FRANCISCO APERTA A MÃO A MARCELO E A COSTA, MAS VEM COMO
PEREGRINO
Paulo VI recusou
pernoitar no país e tratou Salazar com rispidez, João Paulo II ofereceu a
Fátima a bala que o atingiu no atentado de Roma, Bento XVI passou por Lisboa e
Porto. Francisco fica apenas por 23 horas, mas bate os seus antecessores aos
pontos no calor que emana no contacto com as pessoas.
Natália Faria
12 de Maio de 2017,
6:50
Nesta que é a sua
19.ª viagem internacional desde que foi eleito Papa, em Março de 2013, Jorge
Mario Bergoglio vem como peregrino, circunscrevendo a sua passagem por Portugal
ao Santuário de Fátima.
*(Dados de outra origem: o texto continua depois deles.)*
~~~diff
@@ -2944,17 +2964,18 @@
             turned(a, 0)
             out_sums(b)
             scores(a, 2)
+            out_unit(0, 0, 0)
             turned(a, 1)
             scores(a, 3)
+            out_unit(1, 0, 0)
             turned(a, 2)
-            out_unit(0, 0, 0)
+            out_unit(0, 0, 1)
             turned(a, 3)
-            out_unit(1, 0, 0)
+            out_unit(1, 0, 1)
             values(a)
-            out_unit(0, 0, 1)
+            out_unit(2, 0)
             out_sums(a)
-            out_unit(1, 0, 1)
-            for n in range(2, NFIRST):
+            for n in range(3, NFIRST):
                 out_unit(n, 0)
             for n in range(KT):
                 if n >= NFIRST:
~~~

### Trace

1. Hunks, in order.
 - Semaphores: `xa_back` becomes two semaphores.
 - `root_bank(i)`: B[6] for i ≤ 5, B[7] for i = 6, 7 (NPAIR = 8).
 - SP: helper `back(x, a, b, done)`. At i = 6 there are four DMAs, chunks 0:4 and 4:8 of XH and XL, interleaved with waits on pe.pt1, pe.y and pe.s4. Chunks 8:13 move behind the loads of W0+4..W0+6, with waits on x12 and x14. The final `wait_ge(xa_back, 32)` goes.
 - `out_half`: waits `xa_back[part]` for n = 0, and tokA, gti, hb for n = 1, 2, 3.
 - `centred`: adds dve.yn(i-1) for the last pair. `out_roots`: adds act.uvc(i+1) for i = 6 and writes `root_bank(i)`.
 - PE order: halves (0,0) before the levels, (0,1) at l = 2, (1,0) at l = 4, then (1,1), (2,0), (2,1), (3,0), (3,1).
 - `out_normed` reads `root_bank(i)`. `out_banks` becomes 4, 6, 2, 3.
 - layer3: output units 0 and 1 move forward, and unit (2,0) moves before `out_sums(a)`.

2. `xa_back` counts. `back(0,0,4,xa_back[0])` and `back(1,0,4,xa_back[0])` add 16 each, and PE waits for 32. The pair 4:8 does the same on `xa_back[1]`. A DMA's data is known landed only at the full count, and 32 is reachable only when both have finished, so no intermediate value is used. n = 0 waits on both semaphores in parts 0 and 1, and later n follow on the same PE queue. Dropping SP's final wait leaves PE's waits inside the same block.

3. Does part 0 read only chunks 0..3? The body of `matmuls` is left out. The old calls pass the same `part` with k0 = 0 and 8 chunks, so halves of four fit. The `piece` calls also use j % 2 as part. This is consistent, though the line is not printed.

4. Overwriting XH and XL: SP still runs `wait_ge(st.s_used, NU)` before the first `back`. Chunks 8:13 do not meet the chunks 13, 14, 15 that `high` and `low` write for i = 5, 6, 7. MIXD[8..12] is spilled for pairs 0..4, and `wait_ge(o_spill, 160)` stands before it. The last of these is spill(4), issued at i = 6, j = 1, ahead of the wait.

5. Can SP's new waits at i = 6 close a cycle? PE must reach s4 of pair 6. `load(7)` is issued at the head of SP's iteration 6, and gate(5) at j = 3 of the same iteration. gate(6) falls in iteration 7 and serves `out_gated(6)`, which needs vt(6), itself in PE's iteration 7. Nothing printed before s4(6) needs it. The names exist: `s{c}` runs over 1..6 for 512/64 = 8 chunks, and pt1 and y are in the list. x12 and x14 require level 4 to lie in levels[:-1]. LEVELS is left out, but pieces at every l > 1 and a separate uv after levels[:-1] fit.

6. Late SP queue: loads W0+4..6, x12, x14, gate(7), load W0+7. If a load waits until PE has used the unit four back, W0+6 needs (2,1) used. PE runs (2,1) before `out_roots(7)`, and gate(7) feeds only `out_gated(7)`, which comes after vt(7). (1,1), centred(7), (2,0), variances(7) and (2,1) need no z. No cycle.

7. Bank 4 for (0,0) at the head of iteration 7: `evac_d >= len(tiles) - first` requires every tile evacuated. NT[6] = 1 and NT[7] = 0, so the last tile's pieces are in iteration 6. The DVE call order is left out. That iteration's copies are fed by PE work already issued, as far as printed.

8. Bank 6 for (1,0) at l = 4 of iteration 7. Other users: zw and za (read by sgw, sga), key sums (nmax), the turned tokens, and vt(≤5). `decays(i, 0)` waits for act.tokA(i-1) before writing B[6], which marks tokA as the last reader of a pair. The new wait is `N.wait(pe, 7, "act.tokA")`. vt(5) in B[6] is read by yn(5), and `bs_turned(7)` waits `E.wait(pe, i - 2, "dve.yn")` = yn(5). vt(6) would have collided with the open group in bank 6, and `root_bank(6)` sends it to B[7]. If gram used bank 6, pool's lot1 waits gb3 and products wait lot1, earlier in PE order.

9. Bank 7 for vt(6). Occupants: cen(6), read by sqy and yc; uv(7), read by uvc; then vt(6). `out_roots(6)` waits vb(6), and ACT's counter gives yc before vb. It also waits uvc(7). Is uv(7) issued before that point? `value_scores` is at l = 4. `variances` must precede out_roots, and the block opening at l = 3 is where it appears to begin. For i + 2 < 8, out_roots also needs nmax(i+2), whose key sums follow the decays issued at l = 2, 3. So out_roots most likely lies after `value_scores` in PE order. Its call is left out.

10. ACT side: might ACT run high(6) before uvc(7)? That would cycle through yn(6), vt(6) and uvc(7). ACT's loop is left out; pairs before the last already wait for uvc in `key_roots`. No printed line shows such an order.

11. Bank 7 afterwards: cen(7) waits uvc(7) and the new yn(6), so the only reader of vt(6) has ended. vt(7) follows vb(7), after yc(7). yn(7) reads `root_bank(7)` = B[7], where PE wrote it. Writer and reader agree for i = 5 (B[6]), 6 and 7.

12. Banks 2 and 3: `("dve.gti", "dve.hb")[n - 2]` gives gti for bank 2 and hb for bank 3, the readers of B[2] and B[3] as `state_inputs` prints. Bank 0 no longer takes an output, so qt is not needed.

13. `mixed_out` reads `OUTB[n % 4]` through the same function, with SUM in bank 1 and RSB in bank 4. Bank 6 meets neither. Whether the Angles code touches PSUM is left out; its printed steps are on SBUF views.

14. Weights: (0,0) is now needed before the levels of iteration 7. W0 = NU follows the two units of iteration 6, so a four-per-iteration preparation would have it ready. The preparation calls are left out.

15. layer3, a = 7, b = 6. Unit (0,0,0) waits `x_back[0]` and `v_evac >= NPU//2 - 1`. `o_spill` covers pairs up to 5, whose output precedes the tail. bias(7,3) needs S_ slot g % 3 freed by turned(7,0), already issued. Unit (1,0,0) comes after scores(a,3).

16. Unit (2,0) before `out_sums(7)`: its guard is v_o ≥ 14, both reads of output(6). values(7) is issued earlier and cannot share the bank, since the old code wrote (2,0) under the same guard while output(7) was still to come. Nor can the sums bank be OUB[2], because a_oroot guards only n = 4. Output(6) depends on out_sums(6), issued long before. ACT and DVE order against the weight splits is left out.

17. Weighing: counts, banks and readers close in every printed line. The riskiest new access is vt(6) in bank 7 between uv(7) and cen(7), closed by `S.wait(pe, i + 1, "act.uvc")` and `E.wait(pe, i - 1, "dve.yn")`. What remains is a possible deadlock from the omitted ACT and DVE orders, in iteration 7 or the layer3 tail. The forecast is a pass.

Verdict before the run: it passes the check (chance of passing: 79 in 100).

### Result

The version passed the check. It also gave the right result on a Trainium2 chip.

Apesar de não ser uma visita de Estado, Francisco não
se escusou a encontrar-se nesta sexta-feira com o Presidente da República,
Marcelo Rebelo de Sousa, logo à sua chegada à base aérea de Monte Real, nem com
o primeiro-ministro, António Costa, no dia 13, já no Santuário de Fátima, mas
ainda assim longe da mira dos jornalistas e das câmaras de filmar e objectivas
fotográficas.
Serão encontros
rápidos, até porque, conforme explicou o próprio no vídeo divulgado na
quarta-feira pelo Vaticano, Francisco vem com as suas “vestes de pastor
universal”, o que, na prática, significa que se limitará a acompanhar os
“momentos e actos próprios” da peregrinação para, “pecador entre pecadores”, marcar
“encontro com todos, aos pés da ‘Virgem Mãe’”.
Nesta viagem de 23
horas do 266.º Papa da Igreja Católica Apostólica Romana, o único paralelo que
se encontra é com a visita que Paulo VI fez em 1967, naquela que foi a primeira
visita de um Papa ao Santuário de Fátima, por ocasião do 50.º aniversário das propaladas
aparições. Numa altura em que as relações entre Portugal e o Vaticano estavam
azedas, Giovanni Battista Montini acedeu ao convite que lhe havia sido
endereçado pelo embaixador junto da Santa Sé, António de Faria, mas fez questão
de vincar o carácter estritamente religioso da visita que, tal como agora,
arrancou na base aérea de Monte Real, ou seja, sem passar por Lisboa.
As semelhanças,
porém, esgotam-se aqui. Em 1967, as relações entre Portugal e o Vaticano
estavam tensas desde que o pontífice visitara a Índia, já após a anexação de
Goa, Damão e Diu. Para contornar o risco de ser conotado com os sectores mais
tradicionalistas da Igreja, e para se demarcar de uma visão de Fátima mais
próxima do ideário belicista da Guerra Fria, Paulo VI sublinhou, via Rádio
Vaticano, que vinha como peregrino, ou seja, recusando honrarias de Chefe de
Estado, e que a sua visita visava “purificar a devoção a Nossa Senhora”,
expurgando-a da “atmosfera de secretismo, exploração política e social, falsos
mistérios, rumores e mexericos”, conforme recorda o historiador António Araújo
no número que a revista Visão dedicou recentemente ao fenómeno.
“Vossa Eternidade…”
O mesmo historiador
recupera o anedotário da época para contar que, quando o ditador Oliveira
Salazar se dirigiu no santuário ao Papa tratando-o por “Sua Santidade”, este,
com ironia mal disfarçada, terá retorquido qualquer coisa como “Vossa
Eternidade”... A irmã Lúcia não mereceu, de igual modo, grandes deferências papais.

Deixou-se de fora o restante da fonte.